Items listed in a dataset:
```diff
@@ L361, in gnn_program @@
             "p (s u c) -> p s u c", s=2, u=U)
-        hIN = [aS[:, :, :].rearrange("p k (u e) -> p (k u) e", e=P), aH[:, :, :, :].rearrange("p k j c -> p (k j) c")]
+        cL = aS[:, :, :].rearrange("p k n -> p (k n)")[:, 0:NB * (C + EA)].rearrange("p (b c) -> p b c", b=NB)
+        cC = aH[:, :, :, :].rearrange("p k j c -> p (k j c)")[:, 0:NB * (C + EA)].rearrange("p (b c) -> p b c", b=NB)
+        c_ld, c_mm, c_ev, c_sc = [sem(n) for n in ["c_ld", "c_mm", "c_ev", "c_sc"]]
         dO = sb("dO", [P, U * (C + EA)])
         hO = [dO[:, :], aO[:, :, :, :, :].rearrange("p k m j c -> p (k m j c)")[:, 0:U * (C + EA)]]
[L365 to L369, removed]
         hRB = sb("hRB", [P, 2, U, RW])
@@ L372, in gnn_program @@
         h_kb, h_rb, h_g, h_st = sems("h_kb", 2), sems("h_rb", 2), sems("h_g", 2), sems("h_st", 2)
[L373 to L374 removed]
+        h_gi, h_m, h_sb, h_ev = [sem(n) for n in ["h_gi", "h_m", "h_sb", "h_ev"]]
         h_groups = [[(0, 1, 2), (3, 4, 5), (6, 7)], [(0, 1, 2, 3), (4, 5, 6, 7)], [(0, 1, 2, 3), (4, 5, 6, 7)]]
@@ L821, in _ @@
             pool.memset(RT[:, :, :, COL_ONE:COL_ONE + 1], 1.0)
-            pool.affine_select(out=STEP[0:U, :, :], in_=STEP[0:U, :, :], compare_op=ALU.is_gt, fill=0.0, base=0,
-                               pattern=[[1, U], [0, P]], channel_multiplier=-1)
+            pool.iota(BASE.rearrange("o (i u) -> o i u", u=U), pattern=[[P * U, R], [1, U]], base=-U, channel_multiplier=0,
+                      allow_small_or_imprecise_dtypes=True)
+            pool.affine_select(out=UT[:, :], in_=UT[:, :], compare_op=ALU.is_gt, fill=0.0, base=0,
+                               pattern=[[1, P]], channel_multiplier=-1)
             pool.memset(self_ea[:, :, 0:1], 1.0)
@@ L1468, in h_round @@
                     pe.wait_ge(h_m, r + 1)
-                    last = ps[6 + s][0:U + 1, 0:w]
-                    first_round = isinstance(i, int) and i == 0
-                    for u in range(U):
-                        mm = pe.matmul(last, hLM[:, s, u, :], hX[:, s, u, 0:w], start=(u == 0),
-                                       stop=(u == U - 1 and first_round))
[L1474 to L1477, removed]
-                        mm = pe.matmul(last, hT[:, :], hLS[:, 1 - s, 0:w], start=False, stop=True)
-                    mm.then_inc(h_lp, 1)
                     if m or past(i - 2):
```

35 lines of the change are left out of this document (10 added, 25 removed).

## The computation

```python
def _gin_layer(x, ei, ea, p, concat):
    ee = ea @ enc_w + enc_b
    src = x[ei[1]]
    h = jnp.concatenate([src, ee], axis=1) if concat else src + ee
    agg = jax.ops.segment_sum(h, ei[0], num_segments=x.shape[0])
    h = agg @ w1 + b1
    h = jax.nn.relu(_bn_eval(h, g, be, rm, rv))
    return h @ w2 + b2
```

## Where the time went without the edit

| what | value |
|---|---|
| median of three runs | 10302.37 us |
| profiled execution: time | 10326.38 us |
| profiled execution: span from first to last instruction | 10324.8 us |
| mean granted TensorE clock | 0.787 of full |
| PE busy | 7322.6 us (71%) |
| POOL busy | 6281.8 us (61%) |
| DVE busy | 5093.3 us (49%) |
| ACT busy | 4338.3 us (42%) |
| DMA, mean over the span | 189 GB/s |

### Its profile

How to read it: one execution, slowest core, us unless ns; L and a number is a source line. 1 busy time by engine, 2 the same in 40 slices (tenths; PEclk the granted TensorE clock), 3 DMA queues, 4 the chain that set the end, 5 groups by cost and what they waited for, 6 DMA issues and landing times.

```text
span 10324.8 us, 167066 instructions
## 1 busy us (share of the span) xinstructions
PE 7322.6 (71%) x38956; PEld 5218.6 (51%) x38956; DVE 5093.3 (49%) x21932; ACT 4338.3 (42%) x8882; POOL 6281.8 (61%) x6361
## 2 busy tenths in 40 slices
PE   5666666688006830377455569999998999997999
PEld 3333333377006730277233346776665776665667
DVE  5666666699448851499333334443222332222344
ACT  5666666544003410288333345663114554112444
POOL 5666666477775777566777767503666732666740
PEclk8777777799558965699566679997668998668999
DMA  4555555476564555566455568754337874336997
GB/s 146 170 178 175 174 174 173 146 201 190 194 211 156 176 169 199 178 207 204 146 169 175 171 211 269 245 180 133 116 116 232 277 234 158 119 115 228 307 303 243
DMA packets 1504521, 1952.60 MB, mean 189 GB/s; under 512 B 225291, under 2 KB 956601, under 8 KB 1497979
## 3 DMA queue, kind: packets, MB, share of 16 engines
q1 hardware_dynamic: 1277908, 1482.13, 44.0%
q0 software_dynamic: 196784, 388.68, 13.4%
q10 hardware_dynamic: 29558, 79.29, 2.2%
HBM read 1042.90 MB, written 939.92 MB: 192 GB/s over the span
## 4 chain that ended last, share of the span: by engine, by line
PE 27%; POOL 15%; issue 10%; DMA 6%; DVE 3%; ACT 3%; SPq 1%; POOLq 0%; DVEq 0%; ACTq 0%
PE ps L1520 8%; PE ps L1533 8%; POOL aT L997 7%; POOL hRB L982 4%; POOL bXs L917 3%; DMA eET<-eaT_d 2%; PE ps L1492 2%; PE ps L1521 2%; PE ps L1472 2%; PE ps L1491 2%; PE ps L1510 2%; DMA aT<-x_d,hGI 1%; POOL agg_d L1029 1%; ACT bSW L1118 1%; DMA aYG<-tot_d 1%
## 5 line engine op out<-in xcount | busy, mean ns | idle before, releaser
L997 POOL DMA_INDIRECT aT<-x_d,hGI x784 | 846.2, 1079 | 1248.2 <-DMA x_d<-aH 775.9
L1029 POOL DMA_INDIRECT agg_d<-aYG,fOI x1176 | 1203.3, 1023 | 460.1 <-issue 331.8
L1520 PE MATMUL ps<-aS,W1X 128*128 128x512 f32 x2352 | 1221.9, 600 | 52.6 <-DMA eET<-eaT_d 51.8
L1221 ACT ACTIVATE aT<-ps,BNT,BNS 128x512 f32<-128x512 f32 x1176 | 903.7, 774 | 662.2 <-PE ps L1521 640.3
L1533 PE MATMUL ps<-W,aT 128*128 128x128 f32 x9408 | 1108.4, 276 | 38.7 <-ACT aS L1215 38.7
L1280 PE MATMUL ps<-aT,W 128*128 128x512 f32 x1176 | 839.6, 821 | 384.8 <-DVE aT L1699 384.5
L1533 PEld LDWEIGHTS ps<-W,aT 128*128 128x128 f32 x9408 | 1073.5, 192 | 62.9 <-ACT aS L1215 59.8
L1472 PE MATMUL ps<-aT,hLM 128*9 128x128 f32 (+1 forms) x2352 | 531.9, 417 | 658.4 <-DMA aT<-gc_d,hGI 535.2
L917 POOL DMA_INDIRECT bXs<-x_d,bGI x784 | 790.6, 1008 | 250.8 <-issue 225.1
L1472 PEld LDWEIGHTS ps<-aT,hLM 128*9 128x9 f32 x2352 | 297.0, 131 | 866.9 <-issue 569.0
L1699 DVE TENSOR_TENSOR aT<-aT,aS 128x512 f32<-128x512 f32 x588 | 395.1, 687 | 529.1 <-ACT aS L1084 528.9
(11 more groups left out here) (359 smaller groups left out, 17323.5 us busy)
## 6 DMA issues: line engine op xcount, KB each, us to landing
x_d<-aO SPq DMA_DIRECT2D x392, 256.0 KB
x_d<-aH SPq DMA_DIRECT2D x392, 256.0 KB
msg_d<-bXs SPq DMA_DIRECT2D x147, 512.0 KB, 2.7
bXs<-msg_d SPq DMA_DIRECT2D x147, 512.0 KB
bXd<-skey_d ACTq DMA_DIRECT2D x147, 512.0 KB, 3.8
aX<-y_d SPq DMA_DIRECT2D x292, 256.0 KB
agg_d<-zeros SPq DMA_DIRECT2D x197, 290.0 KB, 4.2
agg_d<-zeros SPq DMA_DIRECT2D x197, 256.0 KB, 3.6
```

§ Assignment: Some lines above contain the word "True". Copy each of them.

§ Answer for this exercise:
+                      allow_small_or_imprecise_dtypes=True)
-                        mm = pe.matmul(last, hT[:, :], hLS[:, 1 - s, 0:w], start=False, stop=True)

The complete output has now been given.